Data records:

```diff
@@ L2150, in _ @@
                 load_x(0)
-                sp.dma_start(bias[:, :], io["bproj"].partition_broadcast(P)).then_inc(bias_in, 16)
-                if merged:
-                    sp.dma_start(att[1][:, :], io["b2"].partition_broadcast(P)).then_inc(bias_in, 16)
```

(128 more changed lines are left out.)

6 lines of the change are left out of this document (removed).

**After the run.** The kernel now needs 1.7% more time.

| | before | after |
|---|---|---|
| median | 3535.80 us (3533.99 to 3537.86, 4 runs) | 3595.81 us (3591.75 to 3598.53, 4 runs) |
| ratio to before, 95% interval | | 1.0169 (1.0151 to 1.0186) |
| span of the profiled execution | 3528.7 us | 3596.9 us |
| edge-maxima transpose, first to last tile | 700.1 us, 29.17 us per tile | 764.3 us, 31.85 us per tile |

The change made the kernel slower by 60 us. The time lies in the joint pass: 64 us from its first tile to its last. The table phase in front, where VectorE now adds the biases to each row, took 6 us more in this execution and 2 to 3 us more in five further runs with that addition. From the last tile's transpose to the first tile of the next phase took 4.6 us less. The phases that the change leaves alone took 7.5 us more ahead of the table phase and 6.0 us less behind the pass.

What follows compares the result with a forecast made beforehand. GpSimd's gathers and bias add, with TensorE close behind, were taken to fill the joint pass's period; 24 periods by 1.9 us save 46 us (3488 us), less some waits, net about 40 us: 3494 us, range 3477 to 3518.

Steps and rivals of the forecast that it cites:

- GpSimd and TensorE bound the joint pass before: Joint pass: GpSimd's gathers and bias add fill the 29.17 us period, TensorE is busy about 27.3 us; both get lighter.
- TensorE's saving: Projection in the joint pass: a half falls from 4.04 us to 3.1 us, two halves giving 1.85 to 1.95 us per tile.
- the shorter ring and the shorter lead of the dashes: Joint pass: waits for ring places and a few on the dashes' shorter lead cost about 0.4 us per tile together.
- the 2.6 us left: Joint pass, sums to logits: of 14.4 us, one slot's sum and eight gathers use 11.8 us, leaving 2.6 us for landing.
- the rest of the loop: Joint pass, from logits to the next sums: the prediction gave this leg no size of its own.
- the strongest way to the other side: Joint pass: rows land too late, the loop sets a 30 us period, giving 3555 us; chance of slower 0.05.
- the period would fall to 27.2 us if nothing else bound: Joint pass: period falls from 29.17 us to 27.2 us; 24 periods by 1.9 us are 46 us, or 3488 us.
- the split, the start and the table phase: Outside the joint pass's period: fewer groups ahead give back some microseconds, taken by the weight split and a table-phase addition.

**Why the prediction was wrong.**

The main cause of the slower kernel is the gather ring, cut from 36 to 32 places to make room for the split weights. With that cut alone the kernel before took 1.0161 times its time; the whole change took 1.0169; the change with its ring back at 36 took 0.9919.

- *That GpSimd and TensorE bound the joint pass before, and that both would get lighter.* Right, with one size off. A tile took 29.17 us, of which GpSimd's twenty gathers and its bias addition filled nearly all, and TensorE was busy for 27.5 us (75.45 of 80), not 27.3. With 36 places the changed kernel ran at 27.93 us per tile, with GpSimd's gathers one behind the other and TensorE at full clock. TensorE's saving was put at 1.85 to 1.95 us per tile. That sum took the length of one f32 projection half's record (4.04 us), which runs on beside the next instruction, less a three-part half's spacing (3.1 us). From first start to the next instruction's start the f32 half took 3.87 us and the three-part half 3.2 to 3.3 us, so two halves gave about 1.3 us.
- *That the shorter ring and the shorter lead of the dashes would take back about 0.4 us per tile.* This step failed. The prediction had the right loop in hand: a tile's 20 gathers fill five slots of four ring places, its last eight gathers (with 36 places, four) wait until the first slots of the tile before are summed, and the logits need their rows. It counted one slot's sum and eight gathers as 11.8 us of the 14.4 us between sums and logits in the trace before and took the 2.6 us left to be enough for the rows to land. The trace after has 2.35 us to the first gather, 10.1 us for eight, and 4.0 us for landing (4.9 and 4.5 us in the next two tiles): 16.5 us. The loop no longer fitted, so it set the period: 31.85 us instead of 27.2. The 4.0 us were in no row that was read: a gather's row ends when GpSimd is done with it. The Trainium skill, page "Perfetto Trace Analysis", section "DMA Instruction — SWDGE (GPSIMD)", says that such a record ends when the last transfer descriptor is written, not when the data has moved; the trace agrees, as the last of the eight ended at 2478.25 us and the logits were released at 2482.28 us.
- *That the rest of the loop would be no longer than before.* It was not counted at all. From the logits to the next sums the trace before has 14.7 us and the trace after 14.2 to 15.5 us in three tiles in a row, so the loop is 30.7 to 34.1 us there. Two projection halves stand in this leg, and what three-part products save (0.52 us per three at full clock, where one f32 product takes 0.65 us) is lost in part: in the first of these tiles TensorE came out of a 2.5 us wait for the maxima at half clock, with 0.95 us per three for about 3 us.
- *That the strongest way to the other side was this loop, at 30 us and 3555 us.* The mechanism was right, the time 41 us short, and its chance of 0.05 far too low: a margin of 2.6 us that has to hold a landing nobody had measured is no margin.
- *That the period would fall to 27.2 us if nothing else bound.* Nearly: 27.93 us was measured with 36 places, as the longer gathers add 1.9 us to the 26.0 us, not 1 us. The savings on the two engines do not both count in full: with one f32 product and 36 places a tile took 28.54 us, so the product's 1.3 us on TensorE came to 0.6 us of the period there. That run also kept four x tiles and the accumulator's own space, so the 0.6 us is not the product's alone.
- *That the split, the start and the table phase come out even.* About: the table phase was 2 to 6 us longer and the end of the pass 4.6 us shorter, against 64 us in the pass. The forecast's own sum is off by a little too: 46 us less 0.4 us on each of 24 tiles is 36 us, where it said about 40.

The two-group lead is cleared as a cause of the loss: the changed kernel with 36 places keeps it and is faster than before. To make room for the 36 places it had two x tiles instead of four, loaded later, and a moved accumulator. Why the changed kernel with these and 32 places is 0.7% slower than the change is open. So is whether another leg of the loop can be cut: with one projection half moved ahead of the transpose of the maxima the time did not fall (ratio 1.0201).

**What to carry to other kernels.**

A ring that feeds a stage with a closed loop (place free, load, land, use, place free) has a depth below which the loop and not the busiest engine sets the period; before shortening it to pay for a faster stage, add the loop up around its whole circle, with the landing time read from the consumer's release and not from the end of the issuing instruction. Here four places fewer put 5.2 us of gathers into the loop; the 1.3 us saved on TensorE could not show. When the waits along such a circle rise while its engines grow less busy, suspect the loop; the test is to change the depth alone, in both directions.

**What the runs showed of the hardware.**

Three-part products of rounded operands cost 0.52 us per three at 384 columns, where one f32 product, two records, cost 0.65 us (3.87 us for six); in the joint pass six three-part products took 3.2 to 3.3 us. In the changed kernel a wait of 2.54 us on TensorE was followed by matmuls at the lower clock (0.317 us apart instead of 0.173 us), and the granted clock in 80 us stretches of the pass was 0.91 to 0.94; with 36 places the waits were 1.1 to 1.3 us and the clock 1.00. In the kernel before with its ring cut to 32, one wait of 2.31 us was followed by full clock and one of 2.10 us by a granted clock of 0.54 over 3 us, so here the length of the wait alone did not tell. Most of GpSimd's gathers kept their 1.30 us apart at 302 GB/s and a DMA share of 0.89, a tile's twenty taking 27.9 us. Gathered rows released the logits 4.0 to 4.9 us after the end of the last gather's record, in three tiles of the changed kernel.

==

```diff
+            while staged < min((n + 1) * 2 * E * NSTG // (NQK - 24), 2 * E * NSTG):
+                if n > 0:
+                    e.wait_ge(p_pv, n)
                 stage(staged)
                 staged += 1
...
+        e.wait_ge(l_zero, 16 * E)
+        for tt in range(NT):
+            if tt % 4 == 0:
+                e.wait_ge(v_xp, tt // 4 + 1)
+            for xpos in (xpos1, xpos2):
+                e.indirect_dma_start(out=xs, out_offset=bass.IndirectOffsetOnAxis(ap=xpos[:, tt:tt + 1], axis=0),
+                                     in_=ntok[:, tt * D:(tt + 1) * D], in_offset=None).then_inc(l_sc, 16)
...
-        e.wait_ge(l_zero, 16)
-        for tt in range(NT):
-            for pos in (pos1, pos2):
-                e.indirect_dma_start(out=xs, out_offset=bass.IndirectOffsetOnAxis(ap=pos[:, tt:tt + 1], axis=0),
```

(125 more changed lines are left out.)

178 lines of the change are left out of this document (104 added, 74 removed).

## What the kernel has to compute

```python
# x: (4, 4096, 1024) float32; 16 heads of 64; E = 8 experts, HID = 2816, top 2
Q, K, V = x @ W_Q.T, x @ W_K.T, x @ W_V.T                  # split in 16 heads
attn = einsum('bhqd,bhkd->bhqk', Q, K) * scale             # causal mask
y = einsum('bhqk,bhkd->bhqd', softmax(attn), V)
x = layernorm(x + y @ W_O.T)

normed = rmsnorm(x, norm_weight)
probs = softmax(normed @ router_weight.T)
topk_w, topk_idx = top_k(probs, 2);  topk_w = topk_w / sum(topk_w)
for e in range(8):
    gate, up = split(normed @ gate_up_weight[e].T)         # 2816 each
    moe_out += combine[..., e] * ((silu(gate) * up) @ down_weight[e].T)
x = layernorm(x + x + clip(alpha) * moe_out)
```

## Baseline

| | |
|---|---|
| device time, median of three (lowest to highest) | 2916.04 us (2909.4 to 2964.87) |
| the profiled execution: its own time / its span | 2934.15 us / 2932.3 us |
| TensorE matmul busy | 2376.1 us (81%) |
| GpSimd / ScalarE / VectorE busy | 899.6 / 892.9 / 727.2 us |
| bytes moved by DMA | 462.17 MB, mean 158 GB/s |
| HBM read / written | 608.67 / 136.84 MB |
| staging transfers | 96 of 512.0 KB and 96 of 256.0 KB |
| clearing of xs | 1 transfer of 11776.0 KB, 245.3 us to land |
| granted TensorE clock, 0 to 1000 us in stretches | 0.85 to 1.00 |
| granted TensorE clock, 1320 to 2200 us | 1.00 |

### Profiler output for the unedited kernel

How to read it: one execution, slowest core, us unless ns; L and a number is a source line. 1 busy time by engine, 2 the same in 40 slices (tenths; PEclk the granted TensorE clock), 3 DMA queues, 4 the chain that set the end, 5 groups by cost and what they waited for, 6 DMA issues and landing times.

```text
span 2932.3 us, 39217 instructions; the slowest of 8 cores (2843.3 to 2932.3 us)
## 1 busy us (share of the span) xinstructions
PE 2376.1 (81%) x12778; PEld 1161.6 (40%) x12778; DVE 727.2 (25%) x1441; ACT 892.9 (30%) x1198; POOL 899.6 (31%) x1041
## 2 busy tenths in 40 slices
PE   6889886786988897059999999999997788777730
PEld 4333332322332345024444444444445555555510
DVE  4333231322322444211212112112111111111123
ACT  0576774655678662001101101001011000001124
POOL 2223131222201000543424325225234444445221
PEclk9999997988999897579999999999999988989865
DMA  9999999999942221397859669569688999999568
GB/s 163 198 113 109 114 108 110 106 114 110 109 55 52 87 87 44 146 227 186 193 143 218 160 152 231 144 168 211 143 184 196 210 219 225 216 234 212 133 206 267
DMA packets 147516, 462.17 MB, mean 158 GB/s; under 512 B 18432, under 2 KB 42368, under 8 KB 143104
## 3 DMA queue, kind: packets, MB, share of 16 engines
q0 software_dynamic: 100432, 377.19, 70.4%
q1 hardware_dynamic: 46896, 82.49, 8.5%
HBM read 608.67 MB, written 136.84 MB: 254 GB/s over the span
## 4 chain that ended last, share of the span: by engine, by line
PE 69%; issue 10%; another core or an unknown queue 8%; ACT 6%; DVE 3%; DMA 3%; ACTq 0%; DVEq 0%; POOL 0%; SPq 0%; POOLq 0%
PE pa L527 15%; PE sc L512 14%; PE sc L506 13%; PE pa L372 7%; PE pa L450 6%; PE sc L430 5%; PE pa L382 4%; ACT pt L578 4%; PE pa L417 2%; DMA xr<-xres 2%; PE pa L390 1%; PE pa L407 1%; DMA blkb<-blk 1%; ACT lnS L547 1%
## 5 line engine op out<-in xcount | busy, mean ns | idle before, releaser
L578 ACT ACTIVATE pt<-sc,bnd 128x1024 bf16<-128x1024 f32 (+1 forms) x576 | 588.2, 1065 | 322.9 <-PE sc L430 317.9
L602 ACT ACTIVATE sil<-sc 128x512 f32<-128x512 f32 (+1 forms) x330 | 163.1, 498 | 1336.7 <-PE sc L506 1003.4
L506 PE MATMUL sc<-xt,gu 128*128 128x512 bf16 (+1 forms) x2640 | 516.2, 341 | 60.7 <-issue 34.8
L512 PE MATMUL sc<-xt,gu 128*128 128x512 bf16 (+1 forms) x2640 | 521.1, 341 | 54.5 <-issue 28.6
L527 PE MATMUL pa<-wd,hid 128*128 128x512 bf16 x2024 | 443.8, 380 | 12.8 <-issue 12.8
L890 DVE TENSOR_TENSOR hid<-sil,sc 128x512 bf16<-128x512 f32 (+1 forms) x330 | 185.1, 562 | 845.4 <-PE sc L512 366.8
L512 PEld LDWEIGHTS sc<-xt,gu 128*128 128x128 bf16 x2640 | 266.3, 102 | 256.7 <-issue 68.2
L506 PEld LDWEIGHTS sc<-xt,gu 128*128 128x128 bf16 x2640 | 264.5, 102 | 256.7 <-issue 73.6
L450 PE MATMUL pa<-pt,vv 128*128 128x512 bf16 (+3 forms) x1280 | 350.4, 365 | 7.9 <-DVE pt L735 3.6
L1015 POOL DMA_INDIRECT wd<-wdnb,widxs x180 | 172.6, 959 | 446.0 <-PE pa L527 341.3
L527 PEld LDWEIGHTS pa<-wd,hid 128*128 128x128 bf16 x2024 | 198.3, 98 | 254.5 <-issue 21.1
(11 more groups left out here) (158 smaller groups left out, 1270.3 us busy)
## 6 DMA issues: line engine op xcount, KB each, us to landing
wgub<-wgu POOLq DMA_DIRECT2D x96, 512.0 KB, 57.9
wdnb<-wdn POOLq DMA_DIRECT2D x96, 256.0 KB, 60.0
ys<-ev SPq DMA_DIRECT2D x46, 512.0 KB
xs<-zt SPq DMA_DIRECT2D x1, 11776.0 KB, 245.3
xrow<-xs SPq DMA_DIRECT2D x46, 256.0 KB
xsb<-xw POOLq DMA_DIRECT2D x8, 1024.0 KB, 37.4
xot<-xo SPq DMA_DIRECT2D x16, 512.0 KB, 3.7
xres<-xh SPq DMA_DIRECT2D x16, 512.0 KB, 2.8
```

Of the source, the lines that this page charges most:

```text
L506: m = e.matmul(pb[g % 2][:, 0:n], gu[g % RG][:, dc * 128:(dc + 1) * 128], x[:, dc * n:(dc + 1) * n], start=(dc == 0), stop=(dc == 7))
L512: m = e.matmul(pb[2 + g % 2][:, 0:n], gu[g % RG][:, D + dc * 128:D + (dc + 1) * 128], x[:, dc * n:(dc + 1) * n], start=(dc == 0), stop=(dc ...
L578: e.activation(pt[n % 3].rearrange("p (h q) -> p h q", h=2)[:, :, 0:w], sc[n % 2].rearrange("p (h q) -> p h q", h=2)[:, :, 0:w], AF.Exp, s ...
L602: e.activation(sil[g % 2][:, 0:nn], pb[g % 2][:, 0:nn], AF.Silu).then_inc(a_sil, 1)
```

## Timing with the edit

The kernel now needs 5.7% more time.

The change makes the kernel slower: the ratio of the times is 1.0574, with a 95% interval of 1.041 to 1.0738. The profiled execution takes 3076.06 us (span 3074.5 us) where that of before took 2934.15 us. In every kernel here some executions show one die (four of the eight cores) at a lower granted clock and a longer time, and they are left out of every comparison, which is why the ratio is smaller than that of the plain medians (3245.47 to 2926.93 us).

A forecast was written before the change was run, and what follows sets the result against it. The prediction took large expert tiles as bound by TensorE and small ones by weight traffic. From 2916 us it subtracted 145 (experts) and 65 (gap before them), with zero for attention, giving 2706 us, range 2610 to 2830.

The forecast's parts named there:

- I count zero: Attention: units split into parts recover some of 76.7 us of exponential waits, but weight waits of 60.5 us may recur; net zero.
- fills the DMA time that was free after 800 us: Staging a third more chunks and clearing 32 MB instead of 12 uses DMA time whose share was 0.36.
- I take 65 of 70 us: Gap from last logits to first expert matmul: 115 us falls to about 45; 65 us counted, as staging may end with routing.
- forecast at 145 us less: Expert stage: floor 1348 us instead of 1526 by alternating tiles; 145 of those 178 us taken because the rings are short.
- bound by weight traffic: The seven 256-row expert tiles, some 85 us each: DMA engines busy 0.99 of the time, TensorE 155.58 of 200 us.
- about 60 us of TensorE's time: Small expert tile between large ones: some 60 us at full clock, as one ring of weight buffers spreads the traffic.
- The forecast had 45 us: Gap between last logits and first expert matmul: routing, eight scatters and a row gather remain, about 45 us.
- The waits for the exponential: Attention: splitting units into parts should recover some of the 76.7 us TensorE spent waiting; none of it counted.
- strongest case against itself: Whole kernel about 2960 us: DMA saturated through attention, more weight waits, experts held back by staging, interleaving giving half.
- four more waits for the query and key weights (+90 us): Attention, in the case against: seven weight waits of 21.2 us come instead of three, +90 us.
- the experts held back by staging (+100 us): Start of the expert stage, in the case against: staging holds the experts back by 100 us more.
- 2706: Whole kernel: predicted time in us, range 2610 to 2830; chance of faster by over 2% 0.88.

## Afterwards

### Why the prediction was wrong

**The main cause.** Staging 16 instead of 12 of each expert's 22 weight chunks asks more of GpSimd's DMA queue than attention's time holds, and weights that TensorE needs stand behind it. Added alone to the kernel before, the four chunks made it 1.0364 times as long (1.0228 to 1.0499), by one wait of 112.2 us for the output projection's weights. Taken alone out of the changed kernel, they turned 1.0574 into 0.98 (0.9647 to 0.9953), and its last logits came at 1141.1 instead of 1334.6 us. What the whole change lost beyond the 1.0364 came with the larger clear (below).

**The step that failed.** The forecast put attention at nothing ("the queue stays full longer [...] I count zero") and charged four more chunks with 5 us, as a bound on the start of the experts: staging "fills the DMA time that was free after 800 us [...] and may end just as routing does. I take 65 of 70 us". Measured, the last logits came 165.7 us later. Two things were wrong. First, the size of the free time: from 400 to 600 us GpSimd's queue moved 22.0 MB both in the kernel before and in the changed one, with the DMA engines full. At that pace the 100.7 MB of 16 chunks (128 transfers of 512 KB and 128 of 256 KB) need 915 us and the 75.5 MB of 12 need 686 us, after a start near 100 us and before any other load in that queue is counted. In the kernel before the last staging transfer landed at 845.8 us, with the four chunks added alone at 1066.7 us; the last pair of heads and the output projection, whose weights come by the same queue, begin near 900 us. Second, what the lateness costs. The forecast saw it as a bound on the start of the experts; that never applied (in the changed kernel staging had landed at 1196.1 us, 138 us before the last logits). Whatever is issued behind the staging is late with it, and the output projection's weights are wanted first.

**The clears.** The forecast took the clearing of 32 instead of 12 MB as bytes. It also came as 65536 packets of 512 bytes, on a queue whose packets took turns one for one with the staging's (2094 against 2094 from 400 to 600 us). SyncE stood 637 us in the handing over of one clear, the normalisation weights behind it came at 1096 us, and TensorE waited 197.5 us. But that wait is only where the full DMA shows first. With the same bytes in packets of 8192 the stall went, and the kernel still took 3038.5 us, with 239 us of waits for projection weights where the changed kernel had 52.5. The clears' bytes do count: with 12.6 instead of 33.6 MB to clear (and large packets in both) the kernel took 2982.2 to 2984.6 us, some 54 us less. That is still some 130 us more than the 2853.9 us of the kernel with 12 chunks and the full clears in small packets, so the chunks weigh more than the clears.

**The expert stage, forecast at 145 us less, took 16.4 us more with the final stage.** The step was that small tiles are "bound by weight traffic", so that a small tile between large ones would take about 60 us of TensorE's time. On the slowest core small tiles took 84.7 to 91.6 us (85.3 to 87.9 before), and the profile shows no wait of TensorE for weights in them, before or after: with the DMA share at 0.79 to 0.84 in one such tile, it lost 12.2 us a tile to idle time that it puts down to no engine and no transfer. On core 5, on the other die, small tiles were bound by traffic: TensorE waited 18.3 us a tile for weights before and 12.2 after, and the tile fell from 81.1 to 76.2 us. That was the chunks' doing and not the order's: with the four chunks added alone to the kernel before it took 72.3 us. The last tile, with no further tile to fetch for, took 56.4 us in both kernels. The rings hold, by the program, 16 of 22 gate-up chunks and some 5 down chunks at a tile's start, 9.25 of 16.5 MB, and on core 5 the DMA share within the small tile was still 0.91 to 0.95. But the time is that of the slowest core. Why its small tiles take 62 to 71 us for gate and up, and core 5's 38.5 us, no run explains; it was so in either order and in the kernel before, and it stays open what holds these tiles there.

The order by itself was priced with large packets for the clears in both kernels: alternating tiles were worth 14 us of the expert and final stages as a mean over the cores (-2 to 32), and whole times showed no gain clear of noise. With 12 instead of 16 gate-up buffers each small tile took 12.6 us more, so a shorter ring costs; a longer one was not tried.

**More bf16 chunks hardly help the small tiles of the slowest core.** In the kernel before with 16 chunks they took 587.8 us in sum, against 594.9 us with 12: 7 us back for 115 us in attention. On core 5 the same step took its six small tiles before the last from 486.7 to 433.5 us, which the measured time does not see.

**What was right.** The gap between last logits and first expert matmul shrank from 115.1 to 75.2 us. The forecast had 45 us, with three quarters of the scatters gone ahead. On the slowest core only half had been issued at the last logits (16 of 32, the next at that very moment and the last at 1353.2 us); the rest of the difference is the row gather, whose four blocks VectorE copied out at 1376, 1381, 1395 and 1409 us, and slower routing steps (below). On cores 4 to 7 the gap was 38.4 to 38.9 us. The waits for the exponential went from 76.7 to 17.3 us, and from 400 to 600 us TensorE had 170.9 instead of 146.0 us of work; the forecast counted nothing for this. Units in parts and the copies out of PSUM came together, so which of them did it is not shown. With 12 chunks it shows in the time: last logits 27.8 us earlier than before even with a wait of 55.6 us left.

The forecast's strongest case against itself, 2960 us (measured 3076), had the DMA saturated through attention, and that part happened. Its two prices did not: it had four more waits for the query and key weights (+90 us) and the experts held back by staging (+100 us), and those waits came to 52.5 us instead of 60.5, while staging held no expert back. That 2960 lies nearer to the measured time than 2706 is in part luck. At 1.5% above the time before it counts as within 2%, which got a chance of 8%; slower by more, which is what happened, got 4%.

● **How to complete this task**
Whenever a line of the records above contains the word "periods", it counts toward the total; give that total alone.

● **Finished task**
2